Records from a data source
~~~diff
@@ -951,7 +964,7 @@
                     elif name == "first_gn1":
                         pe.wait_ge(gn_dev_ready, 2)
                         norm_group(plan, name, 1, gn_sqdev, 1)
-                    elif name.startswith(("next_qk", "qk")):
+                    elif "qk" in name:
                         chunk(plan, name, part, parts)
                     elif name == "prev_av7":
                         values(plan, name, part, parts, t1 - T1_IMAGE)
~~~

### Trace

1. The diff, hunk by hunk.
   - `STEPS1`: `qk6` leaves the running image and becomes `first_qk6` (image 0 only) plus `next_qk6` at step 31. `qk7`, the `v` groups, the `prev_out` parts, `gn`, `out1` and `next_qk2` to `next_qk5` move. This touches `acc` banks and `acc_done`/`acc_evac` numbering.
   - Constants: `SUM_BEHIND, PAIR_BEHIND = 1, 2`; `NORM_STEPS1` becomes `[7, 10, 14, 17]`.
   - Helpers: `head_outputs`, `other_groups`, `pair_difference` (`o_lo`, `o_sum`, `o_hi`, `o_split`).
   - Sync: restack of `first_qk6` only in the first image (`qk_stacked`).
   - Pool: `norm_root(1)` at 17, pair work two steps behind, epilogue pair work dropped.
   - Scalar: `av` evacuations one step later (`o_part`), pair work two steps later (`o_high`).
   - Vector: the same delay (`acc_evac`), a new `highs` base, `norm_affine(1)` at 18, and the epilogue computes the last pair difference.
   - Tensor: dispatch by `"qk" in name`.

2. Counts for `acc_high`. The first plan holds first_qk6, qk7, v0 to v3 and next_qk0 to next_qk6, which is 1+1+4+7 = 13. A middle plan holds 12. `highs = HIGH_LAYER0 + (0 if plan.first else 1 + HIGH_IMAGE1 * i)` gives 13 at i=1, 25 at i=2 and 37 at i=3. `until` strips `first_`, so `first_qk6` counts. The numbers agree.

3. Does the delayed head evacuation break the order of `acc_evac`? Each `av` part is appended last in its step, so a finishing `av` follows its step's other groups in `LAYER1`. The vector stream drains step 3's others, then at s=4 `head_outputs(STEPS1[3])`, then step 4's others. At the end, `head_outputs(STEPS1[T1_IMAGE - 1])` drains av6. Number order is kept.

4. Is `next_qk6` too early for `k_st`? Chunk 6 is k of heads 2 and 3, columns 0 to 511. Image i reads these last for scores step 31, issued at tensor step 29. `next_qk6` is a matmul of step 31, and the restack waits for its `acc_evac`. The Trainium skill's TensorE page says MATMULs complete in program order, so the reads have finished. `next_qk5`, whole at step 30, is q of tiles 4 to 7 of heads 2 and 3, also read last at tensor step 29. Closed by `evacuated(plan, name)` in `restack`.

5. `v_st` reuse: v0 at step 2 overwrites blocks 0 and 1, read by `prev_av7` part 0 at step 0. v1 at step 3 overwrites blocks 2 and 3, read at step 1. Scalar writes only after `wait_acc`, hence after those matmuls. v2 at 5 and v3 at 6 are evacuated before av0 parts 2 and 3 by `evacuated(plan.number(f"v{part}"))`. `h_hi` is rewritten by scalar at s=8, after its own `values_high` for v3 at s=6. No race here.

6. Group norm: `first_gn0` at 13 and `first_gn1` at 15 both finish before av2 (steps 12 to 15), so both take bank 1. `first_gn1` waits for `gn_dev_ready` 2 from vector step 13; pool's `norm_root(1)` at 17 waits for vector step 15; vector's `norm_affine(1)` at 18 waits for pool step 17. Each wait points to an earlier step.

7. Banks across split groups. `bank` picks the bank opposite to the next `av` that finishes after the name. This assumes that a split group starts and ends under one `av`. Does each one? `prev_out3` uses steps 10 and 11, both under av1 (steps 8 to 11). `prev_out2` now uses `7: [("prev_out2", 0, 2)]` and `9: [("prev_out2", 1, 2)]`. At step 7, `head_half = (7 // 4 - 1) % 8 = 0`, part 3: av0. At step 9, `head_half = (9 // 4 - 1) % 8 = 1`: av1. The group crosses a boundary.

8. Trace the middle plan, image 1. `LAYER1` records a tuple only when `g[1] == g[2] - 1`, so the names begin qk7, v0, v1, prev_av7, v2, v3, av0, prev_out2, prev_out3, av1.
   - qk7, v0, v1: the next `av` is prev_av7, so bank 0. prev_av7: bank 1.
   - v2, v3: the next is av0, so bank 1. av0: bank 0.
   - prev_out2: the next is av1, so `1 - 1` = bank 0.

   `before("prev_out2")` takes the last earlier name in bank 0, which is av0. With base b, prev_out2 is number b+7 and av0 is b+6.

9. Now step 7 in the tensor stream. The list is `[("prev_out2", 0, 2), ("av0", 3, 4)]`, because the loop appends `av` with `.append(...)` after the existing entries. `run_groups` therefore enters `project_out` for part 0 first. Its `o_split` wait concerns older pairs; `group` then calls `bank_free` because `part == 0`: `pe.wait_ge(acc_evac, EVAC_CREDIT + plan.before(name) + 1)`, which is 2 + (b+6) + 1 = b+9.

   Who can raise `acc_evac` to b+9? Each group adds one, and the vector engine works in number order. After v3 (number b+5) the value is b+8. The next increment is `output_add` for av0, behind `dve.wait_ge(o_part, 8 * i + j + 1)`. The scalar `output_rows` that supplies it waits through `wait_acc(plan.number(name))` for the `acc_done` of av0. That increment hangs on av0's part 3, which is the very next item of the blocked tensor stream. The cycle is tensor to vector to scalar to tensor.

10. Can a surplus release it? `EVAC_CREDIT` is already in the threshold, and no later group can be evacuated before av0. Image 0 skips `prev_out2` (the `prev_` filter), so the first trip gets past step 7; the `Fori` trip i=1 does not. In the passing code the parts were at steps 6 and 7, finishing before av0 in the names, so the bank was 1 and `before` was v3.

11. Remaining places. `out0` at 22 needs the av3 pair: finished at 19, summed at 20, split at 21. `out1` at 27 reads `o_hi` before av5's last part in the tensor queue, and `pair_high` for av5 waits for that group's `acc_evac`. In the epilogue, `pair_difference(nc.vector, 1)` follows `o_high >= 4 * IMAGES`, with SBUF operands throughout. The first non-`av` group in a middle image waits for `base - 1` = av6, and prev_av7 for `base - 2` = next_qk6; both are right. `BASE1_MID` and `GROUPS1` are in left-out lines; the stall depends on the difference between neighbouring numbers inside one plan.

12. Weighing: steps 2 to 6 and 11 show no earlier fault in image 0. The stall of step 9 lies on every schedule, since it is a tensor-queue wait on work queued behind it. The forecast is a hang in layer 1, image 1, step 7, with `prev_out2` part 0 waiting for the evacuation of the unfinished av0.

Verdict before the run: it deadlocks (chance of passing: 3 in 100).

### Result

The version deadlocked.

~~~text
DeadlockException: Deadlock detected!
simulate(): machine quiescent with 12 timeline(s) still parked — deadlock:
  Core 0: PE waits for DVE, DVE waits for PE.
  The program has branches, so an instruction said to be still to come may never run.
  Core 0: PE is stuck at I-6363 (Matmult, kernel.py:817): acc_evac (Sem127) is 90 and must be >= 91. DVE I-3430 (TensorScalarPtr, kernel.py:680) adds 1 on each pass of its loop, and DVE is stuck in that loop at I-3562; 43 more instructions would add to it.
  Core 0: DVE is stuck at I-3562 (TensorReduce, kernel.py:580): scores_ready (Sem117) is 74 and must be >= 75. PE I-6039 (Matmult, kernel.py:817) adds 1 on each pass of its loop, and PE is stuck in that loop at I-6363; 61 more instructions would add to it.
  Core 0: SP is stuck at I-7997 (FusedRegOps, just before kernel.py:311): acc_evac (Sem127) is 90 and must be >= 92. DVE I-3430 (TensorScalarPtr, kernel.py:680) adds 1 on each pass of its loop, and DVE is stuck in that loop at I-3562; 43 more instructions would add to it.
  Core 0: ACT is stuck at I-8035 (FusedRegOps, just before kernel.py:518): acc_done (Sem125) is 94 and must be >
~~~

- **Work instruction**
Once you reach the line with "2. Counts for" in the data above, copy it and every line after it exactly, up to and including the line with "No race here.".

- **Exercise answer**
2. Counts for `acc_high`. The first plan holds first_qk6, qk7, v0 to v3 and next_qk0 to next_qk6, which is 1+1+4+7 = 13. A middle plan holds 12. `highs = HIGH_LAYER0 + (0 if plan.first else 1 + HIGH_IMAGE1 * i)` gives 13 at i=1, 25 at i=2 and 37 at i=3. `until` strips `first_`, so `first_qk6` counts. The numbers agree.

3. Does the delayed head evacuation break the order of `acc_evac`? Each `av` part is appended last in its step, so a finishing `av` follows its step's other groups in `LAYER1`. The vector stream drains step 3's others, then at s=4 `head_outputs(STEPS1[3])`, then step 4's others. At the end, `head_outputs(STEPS1[T1_IMAGE - 1])` drains av6. Number order is kept.

4. Is `next_qk6` too early for `k_st`? Chunk 6 is k of heads 2 and 3, columns 0 to 511. Image i reads these last for scores step 31, issued at tensor step 29. `next_qk6` is a matmul of step 31, and the restack waits for its `acc_evac`. The Trainium skill's TensorE page says MATMULs complete in program order, so the reads have finished. `next_qk5`, whole at step 30, is q of tiles 4 to 7 of heads 2 and 3, also read last at tensor step 29. Closed by `evacuated(plan, name)` in `restack`.

5. `v_st` reuse: v0 at step 2 overwrites blocks 0 and 1, read by `prev_av7` part 0 at step 0. v1 at step 3 overwrites blocks 2 and 3, read at step 1. Scalar writes only after `wait_acc`, hence after those matmuls. v2 at 5 and v3 at 6 are evacuated before av0 parts 2 and 3 by `evacuated(plan.number(f"v{part}"))`. `h_hi` is rewritten by scalar at s=8, after its own `values_high` for v3 at s=6. No race here.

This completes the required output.